筆者:橋本 祐介(スポーツ科学部教授)
1.時代と共にスポーツ医学、スポーツ整形外科は発展してきた
皆さんはスポーツで怪我をしたことはあるでしょうか?私はあります。中学、高校時代に足首の捻挫と腰痛でしょっちゅう離脱していました。よくある話ですが、40年前の診断機器は単純X線程度で、しっかりとした診断と、いい治療法はあまりありませんでした。先人達の様々な努力と科学の進歩により、スポーツ医学、スポーツ整形外科は著しい発展を遂げました。現在ではMRIやCT、エコーを用いて、より詳細な病態を把握することができ、リハビリテーション業界も著しい発展を遂げ、その病態に合わせて行われるようになりました。


大阪体育大学はスポーツSDGsを推進しています
2.スポーツ医学はドクターだけのものではない
手術方法がより洗練化すると、より正常に近い運動動作、スポーツ復帰が可能となっていきますが、全員が元通りになるわけではありません。ドクターは治療を行う事が出来ますが、現在の制度上スポーツ復帰まで面倒を見ることが難しいことが多いです。よって、実際にはスポーツ復帰もしくはスポーツ復帰後まで様々な職種がサポートしています。具体的にはアスレティックトレーナー、コーチ、ストレングストレーナー、心理士などですが、それ以外でも例えば、テーピング、装具、電気治療、動作解析、スポーツ道具に携わる方などが様々な方面からサポートしています。スポーツ医学を学ぶことで、怪我の病態を理解し、スポーツ復帰までの道筋、そしてそれを支える人々を想像することが出来ると思います。また、当ゼミ活動では、前十字靱帯再建術後や足関節捻挫後のスポーツ復帰後調査、アキレス腱に対するエコー調査、様々なスポーツにおける下肢筋力分布の差について体組成計と筋力測定機器を用いた研究などを行っており、スポーツ医学の一端に触れてもらっています。
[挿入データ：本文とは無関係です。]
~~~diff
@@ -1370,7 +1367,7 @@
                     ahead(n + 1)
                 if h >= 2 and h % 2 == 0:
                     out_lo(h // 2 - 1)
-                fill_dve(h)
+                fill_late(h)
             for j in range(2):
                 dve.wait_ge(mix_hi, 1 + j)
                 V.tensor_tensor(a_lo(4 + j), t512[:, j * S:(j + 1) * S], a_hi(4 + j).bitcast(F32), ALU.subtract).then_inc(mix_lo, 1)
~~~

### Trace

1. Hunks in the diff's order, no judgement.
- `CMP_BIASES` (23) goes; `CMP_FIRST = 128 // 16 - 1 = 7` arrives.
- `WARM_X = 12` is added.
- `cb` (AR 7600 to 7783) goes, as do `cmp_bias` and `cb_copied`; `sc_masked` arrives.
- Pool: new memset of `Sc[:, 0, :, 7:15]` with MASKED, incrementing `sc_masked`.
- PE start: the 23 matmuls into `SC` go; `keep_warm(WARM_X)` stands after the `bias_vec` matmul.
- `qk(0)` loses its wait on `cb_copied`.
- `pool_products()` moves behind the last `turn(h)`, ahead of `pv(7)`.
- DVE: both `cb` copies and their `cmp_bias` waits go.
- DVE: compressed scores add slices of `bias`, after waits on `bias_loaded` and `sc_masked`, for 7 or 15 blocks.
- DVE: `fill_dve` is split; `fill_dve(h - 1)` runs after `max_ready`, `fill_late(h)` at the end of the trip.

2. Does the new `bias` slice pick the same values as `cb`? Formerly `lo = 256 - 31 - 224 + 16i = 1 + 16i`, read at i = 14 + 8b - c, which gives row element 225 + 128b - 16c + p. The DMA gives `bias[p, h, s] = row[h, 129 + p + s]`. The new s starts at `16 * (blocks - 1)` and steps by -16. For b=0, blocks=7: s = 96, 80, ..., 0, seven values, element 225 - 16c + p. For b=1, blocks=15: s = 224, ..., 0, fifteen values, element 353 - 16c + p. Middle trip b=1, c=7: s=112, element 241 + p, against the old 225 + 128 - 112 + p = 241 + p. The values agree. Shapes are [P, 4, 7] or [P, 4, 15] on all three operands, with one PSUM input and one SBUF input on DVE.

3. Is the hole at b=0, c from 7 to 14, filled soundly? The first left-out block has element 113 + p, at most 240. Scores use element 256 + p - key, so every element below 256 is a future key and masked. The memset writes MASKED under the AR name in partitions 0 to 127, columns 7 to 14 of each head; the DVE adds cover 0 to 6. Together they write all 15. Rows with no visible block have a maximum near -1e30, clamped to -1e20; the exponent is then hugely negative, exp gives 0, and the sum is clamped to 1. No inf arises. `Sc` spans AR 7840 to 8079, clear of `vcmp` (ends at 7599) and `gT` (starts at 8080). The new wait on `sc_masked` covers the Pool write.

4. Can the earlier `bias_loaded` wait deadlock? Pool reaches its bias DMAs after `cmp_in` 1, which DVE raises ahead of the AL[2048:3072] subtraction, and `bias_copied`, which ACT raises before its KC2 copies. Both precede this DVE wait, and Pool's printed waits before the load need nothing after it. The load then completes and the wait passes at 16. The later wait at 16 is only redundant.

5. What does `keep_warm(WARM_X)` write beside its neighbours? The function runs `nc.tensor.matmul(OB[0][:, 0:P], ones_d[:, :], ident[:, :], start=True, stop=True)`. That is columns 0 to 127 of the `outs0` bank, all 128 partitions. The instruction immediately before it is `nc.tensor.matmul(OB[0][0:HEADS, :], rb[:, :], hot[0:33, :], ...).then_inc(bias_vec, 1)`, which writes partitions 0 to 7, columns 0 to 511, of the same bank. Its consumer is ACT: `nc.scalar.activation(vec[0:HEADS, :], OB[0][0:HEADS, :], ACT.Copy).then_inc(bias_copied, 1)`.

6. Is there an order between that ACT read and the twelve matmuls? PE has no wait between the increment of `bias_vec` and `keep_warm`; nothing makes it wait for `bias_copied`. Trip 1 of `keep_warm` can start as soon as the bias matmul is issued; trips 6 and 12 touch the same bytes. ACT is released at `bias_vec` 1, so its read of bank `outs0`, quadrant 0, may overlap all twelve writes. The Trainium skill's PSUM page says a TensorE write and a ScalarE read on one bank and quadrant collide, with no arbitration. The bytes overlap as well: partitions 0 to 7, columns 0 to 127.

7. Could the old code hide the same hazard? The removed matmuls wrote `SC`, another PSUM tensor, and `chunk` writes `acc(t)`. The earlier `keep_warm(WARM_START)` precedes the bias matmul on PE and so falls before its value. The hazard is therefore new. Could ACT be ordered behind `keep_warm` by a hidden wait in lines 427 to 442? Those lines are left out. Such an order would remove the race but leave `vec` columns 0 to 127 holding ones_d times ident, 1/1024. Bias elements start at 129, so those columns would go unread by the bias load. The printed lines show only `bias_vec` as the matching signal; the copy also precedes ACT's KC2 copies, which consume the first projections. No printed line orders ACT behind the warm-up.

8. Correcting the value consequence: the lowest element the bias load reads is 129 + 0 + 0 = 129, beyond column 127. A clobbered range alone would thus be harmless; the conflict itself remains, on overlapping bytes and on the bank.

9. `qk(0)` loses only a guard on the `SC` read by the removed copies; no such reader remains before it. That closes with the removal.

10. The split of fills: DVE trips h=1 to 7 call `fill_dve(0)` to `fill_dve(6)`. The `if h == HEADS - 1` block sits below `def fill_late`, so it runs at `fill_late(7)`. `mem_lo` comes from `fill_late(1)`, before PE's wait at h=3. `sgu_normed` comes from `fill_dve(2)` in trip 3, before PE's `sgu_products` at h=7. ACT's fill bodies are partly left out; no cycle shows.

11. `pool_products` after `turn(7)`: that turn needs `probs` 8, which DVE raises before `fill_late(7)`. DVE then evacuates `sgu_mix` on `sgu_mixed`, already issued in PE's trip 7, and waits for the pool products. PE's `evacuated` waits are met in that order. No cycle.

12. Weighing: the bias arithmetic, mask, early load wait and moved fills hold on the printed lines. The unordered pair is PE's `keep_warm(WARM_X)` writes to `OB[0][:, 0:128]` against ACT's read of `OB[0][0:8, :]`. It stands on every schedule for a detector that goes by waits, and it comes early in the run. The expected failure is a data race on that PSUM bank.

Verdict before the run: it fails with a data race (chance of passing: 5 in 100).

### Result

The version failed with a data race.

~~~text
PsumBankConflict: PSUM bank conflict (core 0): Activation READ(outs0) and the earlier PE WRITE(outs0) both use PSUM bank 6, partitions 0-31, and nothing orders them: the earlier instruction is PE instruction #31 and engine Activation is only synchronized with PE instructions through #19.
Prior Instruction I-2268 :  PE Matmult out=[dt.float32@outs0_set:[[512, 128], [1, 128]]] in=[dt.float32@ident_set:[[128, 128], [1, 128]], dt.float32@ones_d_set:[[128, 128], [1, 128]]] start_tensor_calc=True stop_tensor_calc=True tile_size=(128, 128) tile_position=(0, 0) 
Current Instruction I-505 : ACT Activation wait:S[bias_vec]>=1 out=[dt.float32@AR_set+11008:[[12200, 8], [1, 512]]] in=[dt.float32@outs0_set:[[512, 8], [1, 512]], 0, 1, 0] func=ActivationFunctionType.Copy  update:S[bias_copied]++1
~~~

うまくいけば、ドクターや理学療法士、トレーナーが参加する国内有数の学会での発表もできると思いますよ。
3.医療を支える様々な職種
医療現場では数多くの職種の方が働いています。ドクター、看護師、薬剤師ばかりでなく、理学療法士、臨床検査技師、臨床工学技士、放射線技師、装具士、栄養士、医療事務などの専門職から事務員、情報管理者、ナースエイド、清掃まで多職種の方が働いています。また、主に医療関連物の搬入などで様々な企業が医療現場と連携をしています。例えば製薬会社、医療機器会社、装具会社、手術機器会社、寝具会社、材料会社、食品会社、システムエンジニア会社など、広範囲に連携をしています。様々な特徴のある会社がより良い医療を提供するためのツール開発に、ドクター、看護師、理学療法士、臨床検査技師、放射線技師、臨床工学技士と連携したりしています。整形外科では、患者に合った装具の相談や、新しい手術器財の説明、リハビリで使用する電気治療などで医療機器メーカーと話する機会が多いです。大阪体育大学を目指す学生さんは、スポーツに関わる何らかの職業に就くことを目指しているかと思います。大阪体育大学でスポーツ関係の学びから、様々な仕事へ興味が出てくるかと思いますが、沢山の大阪体育大学卒業生が医療業界でも働いていますので、「スポーツ医学」での学びを通じて、是非医療業界にも目を向けて頂ければと思います。